Beyond the simple loop patterns above, the runtime includes several built‑in optimizations that improve scaling and latency:
- GPU streams and async transfers: overlaps minimal snapshot I/O with compute, reducing stalls.
- Memory pooling and tensor reuse: cuts allocator churn and fragmentation; fewer device alloc/free cycles.
- Vectorized processing hooks: processes many agents in batched ops rather than Python loops.
- Active‑set batching: updates only relevant agents (e.g., exposed/infected), keeping per‑step cost proportional to active agents.
- Minimal/env‑only snapshots: bounds trajectory payload; optional downcasting (e.g., int64→int32, bool→uint8).
- Optional mixed precision: leverages fp16/bf16 where profitable to increase throughput.
Why it helps: less time in the Python interpreter and allocator, fewer/lighter device transfers, and more FLOPs devoted to the subset of agents that actually changed.
- Detects and uses vectorized implementations (e.g., via vmap) when available, falling back otherwise.
- Reduces host overhead and enables fused batched kernels for observation/policy/transition.
Why it helps: shifts work from many small ops to fewer larger ops, improving arithmetic intensity and kernel efficiency.
- Single device move at init: tensor leaves are moved once; subsequent steps keep data resident on GPU.
- Dedicated snapshot stream: subsequent snapshots are async and minimal rather than full copies.

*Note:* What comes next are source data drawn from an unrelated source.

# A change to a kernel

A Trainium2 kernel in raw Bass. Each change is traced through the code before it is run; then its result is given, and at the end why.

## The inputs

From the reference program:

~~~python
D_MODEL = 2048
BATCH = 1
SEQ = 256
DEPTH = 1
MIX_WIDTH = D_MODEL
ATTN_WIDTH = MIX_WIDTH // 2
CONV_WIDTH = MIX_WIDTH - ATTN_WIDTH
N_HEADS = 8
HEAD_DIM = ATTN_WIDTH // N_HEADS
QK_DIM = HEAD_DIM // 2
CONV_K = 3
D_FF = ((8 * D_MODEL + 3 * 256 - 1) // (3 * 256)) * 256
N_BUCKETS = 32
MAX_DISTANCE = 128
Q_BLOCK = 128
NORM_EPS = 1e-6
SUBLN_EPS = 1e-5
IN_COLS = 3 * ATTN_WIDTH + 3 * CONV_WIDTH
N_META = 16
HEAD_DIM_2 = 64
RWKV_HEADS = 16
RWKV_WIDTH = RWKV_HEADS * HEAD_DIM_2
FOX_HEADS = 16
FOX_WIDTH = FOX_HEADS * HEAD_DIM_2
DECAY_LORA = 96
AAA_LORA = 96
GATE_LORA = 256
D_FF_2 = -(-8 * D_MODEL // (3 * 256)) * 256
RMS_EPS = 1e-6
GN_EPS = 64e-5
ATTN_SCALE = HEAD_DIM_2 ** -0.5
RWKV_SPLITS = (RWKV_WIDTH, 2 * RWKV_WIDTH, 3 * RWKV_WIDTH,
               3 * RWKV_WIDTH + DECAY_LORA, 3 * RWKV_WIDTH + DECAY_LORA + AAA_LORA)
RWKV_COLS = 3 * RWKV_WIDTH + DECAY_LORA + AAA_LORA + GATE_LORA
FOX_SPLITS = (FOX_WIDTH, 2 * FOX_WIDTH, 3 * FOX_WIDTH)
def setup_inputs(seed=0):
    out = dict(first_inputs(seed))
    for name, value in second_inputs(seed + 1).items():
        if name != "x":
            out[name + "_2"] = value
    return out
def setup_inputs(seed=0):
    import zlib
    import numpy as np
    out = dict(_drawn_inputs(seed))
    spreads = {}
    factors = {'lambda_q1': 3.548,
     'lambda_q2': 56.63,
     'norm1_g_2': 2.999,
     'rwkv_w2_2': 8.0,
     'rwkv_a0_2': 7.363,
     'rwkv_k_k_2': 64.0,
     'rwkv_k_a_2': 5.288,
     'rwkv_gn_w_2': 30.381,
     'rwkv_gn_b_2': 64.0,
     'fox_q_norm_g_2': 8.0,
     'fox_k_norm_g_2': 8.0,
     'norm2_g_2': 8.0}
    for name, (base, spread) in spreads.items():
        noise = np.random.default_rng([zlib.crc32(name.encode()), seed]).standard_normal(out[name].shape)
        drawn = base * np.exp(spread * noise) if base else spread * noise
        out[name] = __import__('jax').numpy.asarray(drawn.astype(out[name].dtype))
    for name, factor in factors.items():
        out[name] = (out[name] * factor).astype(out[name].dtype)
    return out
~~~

Why it helps: avoids repeated CPU↔GPU shuttling and keeps the hot path compute‑bound.
- Sparse edge representations instead of dense adjacency matrices in contact networks.
Why it helps: lowers memory footprint and avoids O(N^2) dense ops, improving performance on large populations.
- Built‑in counters/timers (allocations, reuses, vectorized ops, transfer counts) and
get_performance_stats().
Why it helps: fast feedback to tune batch sizes, active‑set thresholds, and snapshot frequency without full profilers.
- See
analyze_performance/perf-astoria-cuda-vs-cpu.md: CUDA + optimized utils achieve ~71.6× total speedup vs CPU base for Astoria (37,518 agents), with step time ~138× faster. Scaling to NYC shows good efficiency with much larger populations.